Hey Ceemee We went ova grandma’s (I cooked a fantastico meal yeah I no it aint a word) and had fun we even forgot toys and he was manageable (sp?) The older he’s gettin… les jus say whew… it was a lil shaky. What’d you and your guy do?

Blow That song just went off Pandora.

By Blow Me a.k.a MOST HATED ON

May 12, 2008 11:11 AM | Link to this

SeanJohnson Where is the link to that story? Yeah that was really bizarre and crazy. Someone slepted with that and had a baby by her? She seems like she was drugged with some PCP in her younger days.

Legend Why is the end near? Cause suge knight got knocked out? When did he become a heavy weight champ?
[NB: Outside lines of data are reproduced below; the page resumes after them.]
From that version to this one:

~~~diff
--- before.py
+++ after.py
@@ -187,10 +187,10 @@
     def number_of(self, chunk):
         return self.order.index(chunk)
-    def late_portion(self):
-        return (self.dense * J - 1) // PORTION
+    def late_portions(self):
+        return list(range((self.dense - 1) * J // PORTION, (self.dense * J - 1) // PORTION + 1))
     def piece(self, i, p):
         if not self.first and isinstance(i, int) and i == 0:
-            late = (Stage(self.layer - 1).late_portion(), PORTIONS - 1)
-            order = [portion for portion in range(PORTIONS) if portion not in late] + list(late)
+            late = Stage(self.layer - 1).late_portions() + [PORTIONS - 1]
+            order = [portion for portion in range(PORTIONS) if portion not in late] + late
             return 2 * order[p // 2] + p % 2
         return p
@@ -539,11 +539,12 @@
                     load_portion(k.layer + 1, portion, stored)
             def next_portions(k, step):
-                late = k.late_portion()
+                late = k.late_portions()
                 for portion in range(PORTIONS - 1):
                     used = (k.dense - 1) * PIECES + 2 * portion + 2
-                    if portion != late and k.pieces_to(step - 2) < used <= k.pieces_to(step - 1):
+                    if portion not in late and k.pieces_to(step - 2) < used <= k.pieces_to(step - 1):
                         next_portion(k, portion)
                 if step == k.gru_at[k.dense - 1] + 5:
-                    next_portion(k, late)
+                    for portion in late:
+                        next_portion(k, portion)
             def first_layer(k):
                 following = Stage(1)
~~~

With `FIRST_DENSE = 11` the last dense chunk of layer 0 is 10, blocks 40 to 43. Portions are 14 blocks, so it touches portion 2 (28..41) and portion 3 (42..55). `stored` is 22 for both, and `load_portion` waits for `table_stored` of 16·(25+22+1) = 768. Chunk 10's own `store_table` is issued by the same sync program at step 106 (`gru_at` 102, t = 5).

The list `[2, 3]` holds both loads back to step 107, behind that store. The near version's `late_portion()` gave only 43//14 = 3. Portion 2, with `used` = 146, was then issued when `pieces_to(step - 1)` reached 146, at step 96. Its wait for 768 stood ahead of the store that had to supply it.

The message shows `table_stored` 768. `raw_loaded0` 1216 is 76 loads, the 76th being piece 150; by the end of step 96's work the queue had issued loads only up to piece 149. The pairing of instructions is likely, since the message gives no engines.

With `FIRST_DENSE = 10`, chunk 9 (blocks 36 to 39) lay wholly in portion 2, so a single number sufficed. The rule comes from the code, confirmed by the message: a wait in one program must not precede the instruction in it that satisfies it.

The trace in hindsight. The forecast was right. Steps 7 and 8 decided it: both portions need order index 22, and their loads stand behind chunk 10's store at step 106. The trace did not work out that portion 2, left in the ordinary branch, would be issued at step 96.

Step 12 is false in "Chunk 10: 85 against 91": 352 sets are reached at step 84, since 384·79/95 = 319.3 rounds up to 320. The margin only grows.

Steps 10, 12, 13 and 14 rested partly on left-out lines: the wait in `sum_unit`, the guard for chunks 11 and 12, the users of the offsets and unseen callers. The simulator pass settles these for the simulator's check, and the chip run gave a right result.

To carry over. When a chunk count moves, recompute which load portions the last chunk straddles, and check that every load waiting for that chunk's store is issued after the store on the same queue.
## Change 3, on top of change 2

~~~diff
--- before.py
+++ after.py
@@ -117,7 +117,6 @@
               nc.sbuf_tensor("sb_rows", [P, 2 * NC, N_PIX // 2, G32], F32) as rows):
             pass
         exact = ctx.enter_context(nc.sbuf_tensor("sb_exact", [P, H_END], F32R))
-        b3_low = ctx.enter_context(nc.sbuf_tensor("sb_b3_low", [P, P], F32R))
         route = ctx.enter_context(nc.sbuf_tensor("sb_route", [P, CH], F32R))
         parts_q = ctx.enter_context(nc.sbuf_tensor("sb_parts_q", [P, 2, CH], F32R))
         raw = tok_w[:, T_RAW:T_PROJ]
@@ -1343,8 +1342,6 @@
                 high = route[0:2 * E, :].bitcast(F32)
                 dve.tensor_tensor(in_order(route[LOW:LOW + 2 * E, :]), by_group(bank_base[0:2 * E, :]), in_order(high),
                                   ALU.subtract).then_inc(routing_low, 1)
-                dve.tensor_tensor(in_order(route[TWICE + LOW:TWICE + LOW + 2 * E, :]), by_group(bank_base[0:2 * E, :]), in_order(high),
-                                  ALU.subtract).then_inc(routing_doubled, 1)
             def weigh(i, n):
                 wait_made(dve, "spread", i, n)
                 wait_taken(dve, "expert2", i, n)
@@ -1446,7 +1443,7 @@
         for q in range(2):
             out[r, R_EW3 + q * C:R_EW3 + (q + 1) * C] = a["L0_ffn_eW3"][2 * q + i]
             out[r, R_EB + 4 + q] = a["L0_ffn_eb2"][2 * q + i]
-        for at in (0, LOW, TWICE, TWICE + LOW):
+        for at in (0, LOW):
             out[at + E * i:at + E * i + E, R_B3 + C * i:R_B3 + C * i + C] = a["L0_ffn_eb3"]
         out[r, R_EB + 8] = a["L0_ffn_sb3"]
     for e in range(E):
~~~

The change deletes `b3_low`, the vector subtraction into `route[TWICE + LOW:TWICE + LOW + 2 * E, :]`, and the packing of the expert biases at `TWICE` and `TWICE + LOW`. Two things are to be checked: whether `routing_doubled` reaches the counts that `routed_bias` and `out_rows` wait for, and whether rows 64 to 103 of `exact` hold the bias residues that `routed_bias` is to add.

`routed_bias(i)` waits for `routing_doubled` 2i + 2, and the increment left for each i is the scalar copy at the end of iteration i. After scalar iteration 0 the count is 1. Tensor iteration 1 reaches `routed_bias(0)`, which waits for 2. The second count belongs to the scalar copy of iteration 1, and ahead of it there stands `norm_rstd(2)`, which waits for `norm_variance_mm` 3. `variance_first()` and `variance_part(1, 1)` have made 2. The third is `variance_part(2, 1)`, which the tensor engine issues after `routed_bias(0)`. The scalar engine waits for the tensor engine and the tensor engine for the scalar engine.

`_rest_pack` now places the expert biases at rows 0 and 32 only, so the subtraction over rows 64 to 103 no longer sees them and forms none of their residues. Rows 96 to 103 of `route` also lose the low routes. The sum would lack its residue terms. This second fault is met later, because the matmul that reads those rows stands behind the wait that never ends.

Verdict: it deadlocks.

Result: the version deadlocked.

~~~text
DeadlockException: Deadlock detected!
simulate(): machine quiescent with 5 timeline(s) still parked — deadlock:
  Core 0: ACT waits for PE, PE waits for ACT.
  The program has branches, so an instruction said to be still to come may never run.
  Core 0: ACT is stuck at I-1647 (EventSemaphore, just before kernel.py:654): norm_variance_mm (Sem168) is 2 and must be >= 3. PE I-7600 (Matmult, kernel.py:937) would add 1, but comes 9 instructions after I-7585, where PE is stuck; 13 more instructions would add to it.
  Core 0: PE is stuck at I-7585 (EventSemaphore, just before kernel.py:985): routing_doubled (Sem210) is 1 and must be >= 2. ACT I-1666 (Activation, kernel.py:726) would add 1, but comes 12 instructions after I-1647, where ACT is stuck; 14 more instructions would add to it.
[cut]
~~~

No the end is near when KIMBO gets knocked out. He is the beast!

By Cemeeli

May 12, 2008 11:16 AM | Link to this

Dreams i thought the stilts were not adjustable. come in here walking over the topic Good post!

mqew cooking…wow, you’re good. The lil guy treated me to some overcooked eggs, toast, lumpy smoothie and a ‘don’t bother’ day yesturday. I actually did more on Saturday than yesturday.

By Blow Me a.k.a MOST HATED ON

May 12, 2008 11:23 AM | Link to this

mquew Pandora? That’s the movie or Trios. That’s the joint though….That song makes you want to get high!! Just joking…I don’t do drugs…I have a nature high!!

By Darrell (www.blackthen.com)

May 12, 2008 11:25 AM | Link to this

M “I think some women who have trouble in dating sometimes because they may think as you said that guys have to get on my level.”

Yep. And the truth is that oftentimes even when a guy is seen as being “on their level”, it never stops there because more than likely there’ll be something else he’ll have to live up to down the road.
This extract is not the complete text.